__Problem__
Please return every line in the following data that includes the string "over".

### Supplied data

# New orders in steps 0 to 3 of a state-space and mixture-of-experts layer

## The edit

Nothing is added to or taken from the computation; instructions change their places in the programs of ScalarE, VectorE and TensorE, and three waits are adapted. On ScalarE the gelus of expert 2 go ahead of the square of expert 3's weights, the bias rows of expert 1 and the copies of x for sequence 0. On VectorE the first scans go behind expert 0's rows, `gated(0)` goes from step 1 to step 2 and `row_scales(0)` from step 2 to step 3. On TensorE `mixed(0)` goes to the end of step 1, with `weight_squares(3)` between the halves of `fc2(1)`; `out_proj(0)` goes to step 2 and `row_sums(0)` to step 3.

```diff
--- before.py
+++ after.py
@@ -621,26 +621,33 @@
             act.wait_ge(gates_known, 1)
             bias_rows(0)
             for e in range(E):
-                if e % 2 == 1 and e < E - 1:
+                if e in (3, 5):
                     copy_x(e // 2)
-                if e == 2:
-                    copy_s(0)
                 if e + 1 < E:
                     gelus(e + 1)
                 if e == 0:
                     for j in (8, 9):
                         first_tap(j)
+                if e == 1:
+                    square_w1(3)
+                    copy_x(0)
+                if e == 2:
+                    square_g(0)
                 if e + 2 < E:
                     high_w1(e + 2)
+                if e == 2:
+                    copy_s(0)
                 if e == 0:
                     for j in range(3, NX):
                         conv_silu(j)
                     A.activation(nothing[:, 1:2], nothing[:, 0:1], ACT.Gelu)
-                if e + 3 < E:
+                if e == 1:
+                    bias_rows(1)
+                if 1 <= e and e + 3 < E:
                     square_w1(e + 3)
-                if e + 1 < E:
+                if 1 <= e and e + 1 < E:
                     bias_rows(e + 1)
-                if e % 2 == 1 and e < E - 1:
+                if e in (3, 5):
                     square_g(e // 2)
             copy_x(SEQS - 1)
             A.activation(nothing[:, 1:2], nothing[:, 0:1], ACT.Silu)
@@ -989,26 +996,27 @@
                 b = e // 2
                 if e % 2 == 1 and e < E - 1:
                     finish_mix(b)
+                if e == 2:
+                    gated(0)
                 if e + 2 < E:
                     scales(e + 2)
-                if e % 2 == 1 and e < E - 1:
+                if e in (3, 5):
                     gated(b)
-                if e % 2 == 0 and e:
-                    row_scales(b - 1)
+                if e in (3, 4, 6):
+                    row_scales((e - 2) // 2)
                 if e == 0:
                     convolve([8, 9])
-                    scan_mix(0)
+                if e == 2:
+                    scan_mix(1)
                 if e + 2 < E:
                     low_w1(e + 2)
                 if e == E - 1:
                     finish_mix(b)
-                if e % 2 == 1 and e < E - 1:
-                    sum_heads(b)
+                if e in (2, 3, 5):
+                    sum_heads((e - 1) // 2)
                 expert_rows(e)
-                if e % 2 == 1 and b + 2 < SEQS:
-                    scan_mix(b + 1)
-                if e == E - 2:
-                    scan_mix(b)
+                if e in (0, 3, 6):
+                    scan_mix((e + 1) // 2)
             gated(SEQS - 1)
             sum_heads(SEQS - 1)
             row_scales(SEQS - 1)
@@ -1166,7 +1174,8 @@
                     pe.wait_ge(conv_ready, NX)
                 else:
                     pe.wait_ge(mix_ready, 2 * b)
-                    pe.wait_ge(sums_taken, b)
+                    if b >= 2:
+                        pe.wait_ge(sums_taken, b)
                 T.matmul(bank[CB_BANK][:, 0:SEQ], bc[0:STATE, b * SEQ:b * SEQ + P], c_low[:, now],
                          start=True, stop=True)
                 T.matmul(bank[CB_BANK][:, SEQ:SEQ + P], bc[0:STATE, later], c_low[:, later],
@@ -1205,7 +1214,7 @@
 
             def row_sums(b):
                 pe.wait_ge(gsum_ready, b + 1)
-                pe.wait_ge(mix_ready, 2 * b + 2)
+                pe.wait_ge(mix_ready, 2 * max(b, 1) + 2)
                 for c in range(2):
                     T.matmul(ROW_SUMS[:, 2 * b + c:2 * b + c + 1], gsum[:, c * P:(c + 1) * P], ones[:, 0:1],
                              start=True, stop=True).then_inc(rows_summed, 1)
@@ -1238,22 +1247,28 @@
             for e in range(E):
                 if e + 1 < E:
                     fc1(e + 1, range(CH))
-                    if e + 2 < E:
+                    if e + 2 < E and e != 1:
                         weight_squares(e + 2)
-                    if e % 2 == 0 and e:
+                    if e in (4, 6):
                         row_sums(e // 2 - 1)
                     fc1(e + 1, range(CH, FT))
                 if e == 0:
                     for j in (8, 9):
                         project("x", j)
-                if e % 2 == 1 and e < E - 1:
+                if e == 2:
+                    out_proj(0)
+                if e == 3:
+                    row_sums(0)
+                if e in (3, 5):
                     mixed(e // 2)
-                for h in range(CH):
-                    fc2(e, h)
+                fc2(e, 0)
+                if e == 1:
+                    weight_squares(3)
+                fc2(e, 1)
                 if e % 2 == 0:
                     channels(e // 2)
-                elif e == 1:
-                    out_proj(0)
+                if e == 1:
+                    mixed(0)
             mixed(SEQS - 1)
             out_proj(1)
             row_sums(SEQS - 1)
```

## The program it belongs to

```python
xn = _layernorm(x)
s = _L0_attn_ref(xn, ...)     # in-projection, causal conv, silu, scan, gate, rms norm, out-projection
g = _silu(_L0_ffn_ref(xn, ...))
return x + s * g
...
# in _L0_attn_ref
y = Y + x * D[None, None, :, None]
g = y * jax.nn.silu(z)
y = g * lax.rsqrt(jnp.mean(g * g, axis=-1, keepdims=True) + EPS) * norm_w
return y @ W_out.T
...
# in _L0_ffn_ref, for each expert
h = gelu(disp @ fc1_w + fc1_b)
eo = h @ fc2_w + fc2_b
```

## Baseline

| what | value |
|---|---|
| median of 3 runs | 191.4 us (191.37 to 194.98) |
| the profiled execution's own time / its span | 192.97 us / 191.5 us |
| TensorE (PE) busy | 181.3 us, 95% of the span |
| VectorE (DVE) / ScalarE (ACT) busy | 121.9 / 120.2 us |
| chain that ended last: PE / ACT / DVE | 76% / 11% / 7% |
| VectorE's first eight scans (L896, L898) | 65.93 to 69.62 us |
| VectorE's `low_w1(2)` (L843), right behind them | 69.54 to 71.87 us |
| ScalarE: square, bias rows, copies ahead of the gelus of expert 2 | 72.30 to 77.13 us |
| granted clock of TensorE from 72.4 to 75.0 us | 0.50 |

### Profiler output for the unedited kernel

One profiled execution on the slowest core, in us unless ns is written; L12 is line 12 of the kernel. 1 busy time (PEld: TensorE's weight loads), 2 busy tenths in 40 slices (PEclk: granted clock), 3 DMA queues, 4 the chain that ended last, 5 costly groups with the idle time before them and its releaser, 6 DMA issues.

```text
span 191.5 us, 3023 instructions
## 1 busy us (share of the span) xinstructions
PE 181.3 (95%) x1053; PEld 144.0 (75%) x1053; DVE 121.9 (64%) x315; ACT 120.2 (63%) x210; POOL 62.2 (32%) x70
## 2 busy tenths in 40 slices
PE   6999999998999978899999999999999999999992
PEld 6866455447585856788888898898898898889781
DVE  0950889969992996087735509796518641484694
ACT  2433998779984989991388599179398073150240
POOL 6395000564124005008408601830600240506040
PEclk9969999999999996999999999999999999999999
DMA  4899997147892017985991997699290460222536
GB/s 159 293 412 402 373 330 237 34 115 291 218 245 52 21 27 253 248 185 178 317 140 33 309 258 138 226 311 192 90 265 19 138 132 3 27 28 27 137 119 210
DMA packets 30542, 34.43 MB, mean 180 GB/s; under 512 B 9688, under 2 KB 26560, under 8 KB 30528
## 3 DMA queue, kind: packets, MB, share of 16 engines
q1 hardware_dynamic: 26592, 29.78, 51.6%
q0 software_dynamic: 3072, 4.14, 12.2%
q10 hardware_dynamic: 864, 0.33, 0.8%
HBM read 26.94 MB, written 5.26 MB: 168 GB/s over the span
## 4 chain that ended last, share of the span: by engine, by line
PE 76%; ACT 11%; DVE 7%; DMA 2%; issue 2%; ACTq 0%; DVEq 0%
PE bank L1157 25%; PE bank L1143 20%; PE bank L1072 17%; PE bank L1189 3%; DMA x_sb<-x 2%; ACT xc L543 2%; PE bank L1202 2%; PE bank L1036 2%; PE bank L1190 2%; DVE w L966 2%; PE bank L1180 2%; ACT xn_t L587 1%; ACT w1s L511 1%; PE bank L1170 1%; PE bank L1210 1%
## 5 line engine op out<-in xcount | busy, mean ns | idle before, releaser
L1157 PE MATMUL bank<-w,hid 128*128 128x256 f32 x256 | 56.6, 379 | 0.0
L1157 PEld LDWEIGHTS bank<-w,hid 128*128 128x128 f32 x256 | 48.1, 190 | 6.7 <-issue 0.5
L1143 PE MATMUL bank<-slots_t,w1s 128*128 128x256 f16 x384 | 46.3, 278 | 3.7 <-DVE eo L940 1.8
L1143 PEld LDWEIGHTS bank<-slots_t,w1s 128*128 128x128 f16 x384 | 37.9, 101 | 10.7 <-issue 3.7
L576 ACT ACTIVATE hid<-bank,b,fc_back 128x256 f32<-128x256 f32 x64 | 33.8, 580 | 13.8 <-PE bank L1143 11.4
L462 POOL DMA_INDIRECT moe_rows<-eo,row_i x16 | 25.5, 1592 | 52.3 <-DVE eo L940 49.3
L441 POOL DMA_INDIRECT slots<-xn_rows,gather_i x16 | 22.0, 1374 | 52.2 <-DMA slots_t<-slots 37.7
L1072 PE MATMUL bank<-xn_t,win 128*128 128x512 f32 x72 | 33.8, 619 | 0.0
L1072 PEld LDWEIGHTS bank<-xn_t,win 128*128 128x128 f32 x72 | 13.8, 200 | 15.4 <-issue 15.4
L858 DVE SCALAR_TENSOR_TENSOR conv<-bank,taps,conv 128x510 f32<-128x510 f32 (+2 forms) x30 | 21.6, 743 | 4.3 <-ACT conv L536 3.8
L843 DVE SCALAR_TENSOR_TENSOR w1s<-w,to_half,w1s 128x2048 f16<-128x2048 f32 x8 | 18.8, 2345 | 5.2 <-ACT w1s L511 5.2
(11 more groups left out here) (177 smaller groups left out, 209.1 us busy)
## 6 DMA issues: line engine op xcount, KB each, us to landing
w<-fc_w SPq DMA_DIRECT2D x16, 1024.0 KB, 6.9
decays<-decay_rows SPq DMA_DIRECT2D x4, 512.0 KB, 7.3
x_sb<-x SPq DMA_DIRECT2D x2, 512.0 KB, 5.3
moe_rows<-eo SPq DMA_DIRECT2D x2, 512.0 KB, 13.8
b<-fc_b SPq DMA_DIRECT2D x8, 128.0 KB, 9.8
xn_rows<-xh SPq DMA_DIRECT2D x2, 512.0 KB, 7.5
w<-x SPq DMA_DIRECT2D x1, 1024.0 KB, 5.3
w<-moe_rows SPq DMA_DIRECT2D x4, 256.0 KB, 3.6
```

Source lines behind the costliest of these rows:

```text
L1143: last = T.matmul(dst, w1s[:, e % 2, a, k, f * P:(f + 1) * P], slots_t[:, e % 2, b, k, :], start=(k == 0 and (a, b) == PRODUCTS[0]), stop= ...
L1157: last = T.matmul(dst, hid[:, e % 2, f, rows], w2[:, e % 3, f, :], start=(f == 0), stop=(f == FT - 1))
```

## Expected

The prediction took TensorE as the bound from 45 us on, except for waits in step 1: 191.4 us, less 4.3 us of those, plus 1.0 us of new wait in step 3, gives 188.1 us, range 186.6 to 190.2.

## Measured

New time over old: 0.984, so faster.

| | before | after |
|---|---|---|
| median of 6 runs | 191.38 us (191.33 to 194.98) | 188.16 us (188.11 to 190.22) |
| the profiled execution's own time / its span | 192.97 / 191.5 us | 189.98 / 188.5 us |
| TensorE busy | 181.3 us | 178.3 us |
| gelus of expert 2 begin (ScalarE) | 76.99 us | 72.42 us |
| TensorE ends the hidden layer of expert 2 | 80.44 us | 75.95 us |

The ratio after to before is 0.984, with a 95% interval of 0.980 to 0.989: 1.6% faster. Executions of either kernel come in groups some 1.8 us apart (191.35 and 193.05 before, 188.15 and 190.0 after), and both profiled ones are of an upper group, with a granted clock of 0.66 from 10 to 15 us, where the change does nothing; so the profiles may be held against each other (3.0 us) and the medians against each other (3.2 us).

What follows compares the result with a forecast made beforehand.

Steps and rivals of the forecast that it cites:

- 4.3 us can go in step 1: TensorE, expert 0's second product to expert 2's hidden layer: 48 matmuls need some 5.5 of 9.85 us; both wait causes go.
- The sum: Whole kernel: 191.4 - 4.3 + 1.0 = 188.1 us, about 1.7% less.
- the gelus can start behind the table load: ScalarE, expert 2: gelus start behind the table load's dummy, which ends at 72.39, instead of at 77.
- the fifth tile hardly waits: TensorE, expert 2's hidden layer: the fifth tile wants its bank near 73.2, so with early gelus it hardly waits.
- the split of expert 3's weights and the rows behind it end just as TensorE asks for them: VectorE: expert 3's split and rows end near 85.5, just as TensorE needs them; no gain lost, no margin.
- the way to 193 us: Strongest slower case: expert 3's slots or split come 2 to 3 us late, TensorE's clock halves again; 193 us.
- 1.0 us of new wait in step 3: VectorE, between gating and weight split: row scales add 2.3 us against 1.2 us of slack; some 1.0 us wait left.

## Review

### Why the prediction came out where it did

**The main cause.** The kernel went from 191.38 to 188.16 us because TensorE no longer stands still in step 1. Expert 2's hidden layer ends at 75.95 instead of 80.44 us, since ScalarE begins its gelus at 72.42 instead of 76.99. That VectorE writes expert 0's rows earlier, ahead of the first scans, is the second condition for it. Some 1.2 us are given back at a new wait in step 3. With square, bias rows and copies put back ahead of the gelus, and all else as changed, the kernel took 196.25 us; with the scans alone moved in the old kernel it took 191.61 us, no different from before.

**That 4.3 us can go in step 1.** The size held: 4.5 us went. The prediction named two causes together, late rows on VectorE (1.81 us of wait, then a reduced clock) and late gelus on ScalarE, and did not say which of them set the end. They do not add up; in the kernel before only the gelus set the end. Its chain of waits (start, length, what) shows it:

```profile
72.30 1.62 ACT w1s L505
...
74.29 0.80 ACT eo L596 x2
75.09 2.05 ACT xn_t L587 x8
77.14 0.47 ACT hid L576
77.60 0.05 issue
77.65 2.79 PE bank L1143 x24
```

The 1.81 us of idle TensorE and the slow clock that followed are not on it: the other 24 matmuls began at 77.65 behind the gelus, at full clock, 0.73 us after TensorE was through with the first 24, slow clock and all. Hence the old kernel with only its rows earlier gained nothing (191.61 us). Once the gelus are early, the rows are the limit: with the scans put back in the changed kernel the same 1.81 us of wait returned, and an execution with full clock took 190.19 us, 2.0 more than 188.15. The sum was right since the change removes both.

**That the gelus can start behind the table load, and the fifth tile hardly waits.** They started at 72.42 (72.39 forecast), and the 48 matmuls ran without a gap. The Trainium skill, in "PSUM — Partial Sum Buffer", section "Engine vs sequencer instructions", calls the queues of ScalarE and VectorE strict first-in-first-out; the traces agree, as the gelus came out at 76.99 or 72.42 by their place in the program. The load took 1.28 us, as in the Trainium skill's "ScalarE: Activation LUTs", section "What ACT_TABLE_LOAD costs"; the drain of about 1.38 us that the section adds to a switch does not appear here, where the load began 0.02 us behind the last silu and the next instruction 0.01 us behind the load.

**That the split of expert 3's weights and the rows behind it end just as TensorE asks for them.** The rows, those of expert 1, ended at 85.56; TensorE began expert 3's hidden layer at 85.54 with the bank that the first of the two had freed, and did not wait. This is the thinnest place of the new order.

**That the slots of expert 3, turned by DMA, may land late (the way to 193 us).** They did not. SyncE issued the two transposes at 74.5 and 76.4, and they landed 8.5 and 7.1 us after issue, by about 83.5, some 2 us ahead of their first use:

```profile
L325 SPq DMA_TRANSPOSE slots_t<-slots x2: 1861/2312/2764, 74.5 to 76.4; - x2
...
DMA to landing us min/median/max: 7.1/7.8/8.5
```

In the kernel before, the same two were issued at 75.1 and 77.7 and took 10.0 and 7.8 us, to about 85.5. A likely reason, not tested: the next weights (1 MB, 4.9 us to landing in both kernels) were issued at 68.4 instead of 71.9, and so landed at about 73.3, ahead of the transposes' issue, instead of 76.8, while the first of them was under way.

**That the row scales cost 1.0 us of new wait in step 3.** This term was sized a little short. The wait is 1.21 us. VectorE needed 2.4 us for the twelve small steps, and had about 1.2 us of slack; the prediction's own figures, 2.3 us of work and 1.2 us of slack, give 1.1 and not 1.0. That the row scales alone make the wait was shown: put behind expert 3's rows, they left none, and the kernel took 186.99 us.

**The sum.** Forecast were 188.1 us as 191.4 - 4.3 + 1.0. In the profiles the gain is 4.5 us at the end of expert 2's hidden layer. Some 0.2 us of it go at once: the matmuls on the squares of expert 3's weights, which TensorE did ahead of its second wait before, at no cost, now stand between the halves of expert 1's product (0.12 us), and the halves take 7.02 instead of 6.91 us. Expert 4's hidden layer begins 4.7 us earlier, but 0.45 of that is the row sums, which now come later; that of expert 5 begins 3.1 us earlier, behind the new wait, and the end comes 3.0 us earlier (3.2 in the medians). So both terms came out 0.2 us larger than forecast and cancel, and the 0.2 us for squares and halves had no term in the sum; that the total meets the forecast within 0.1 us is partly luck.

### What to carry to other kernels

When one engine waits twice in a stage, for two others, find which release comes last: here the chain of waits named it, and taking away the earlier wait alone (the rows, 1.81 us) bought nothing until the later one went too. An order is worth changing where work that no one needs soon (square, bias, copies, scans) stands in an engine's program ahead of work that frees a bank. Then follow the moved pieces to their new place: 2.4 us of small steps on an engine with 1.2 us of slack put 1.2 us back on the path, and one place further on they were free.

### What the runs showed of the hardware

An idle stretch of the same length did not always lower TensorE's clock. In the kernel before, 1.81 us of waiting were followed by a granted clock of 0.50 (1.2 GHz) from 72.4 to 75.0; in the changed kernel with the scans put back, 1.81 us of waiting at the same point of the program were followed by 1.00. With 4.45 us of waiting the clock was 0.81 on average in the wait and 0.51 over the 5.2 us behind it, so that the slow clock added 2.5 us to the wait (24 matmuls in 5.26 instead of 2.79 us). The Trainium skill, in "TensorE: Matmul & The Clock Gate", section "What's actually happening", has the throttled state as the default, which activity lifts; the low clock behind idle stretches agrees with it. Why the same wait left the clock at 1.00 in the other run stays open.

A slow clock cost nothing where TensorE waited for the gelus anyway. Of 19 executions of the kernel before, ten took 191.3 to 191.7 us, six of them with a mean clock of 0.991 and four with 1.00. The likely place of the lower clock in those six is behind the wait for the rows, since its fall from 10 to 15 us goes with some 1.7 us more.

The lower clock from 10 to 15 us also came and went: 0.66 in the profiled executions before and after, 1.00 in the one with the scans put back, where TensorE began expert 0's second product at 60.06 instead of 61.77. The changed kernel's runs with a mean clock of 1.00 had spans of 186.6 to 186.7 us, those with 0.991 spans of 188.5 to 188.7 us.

######

__Exercise answer__
HBM read 26.94 MB, written 5.26 MB: 168 GB/s over the span
New time over old: 0.984, so faster.
An idle stretch of the same length did not always lower TensorE's clock. In the kernel before, 1.81 us of waiting were followed by a granted clock of 0.50 (1.2 GHz) from 72.4 to 75.0; in the changed kernel with the scans put back, 1.81 us of waiting at the same point of the program were followed by 1.00. With 4.45 us of waiting the clock was 0.81 on average in the wait and 0.51 over the 5.2 us behind it, so that the slow clock added 2.5 us to the wait (24 matmuls in 5.26 instead of 2.79 us). The Trainium skill, in "TensorE: Matmul & The Clock Gate", section "What's actually happening", has the throttled state as the default, which activity lifts; the low clock behind idle stretches agrees with it. Why the same wait left the clock at 1.00 in the other run stays open.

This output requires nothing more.